Dimensionality reduction
Dimensionality reduction is one of the main applications of unsupervised learning . It can be understood as the process of reducing the number of random variables under consideration by getting a set of principal variables.[1] High dimensionality has many costs, including redundant and irrelevant features which degrade the performance of some algorithms, difficulty in interpretation and visualization, and infeasible computation.[2]
Components
Dimensionality reduction can be devided into two components or subcategories[3]:
- Feature selection: Consists in finding a subset of the original set of variables, and a subset aimed at modeling the problem. It usually involves three ways[4]:
- Wrappers
- Filters
- Embedded
- Feature extraction: Used to reduce the data in a high dimensional space to a lower dimension space[4].
Algorithms
Some of the most common dimensionality reduction algorithms in machine learning are listed as follows[1]:
- Principal Component Analysis
- Kernel principal component analysis (Kernel PCA)

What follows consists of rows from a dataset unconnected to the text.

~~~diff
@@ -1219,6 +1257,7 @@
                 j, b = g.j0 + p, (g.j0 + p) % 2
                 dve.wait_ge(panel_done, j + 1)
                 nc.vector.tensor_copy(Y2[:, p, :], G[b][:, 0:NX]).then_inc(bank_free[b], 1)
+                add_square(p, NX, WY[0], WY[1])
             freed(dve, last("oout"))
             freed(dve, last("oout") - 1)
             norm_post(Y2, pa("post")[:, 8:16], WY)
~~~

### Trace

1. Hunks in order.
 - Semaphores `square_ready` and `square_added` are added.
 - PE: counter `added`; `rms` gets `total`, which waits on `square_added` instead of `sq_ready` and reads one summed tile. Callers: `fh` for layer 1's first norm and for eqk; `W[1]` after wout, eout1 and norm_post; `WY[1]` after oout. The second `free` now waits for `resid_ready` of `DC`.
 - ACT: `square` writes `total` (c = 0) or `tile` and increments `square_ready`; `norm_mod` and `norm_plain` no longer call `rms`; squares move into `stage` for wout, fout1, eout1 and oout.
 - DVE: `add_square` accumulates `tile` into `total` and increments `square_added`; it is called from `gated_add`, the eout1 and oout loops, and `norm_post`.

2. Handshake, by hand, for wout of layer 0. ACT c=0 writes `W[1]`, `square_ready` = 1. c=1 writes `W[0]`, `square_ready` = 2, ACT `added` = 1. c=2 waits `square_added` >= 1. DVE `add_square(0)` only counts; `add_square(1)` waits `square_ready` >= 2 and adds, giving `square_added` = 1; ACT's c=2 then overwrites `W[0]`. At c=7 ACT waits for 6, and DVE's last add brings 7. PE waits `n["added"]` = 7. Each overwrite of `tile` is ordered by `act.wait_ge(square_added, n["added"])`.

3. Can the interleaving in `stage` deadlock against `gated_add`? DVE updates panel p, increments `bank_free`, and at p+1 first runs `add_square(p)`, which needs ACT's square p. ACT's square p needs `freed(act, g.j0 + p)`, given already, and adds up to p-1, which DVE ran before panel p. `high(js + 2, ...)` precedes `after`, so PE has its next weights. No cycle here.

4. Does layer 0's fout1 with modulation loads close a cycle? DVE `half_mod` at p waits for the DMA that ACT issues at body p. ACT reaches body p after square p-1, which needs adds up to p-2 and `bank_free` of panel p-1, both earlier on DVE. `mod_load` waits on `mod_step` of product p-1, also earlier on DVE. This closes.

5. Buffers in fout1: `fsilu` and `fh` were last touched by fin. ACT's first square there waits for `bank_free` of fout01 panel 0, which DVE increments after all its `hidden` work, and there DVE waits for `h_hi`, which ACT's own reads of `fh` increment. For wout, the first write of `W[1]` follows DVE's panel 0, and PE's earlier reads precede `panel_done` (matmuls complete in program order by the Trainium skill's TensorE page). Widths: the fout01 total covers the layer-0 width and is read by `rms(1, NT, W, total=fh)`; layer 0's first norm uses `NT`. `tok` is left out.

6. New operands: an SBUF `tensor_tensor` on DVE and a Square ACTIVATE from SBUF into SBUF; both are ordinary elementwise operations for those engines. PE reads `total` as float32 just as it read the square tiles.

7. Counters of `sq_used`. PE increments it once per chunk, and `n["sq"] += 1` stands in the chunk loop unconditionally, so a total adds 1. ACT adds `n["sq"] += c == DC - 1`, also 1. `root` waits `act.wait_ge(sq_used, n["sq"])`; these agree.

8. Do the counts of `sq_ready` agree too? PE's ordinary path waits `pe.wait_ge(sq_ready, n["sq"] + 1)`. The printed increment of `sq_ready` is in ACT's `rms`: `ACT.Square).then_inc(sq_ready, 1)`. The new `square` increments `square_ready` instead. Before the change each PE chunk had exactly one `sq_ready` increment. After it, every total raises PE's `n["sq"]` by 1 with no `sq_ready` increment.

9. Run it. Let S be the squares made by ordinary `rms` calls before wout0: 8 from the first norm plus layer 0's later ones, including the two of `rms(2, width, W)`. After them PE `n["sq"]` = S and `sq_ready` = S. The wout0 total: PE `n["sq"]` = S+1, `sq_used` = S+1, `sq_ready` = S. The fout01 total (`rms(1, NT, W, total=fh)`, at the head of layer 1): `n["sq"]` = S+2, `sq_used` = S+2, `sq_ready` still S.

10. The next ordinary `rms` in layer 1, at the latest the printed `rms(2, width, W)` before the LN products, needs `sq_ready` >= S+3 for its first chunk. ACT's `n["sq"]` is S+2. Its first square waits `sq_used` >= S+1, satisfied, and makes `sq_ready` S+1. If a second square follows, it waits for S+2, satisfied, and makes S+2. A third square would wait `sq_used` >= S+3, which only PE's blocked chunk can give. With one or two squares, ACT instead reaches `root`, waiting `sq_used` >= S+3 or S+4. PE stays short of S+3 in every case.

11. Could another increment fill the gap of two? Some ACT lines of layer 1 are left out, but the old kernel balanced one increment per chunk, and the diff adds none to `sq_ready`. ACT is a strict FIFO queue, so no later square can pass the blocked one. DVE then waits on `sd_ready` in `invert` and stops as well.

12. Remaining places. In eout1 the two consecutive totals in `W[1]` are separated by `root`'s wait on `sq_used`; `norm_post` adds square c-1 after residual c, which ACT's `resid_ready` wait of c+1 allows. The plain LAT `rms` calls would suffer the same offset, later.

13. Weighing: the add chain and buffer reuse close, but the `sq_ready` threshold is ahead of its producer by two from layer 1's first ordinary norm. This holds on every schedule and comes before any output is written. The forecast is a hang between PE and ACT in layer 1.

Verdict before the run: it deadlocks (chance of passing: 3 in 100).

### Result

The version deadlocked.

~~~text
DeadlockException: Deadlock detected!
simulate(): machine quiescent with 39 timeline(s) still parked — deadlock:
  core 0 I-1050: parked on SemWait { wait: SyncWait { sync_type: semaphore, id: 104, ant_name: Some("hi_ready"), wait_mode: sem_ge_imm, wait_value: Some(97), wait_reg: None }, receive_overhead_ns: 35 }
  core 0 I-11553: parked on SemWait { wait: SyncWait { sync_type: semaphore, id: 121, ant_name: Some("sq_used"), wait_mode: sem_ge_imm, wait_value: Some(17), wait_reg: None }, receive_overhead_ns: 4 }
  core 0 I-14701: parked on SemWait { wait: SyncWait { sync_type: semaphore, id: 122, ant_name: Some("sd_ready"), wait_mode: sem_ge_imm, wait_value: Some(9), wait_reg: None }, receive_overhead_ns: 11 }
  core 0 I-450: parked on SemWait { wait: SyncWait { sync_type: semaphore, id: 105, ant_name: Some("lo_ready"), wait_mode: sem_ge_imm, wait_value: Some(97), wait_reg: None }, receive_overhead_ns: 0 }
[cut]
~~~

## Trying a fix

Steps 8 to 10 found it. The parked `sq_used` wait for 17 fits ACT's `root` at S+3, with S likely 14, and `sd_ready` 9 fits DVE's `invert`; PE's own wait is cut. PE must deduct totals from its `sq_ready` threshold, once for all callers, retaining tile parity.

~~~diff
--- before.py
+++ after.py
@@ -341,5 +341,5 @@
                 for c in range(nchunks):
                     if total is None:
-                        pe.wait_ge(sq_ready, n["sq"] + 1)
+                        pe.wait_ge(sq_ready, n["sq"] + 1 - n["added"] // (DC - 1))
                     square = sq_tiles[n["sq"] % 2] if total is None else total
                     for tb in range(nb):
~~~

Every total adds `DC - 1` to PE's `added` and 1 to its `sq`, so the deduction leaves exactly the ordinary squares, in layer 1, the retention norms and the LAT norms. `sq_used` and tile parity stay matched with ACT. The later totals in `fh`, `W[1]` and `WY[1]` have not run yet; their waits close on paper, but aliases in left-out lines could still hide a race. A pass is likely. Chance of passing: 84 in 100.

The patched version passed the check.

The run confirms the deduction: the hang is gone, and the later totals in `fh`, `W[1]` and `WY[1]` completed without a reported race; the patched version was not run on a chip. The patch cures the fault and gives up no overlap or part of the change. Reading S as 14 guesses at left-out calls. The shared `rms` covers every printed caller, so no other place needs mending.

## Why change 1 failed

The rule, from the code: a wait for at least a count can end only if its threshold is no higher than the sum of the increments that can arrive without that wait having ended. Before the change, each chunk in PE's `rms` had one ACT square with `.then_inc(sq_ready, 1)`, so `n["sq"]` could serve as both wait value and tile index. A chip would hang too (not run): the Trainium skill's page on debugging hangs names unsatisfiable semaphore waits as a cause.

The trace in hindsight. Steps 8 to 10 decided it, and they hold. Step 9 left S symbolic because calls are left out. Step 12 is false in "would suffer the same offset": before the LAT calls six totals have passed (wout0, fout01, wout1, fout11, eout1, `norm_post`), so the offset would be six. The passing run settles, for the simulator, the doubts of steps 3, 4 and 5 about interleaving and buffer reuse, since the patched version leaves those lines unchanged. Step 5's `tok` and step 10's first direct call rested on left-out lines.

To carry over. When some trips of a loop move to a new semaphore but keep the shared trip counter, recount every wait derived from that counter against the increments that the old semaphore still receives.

- Locally-Linear Embedding
Methods
Some common methods to perform dimensionality reduction are listed as follows[4]:
- Missing values:
- Low variance:
- Decision trees:
- Random forest:
- High correlation:
- Backward feature elimination:
- Factor analysis:
- Principal component analysis (PCA):
Disadvantages
One of the main disadvantages of dimensionality reduction is the loss of some amount of data. In the case of PCA, it tends to find linear correlations between variables, which is sometimes undesirable.[4]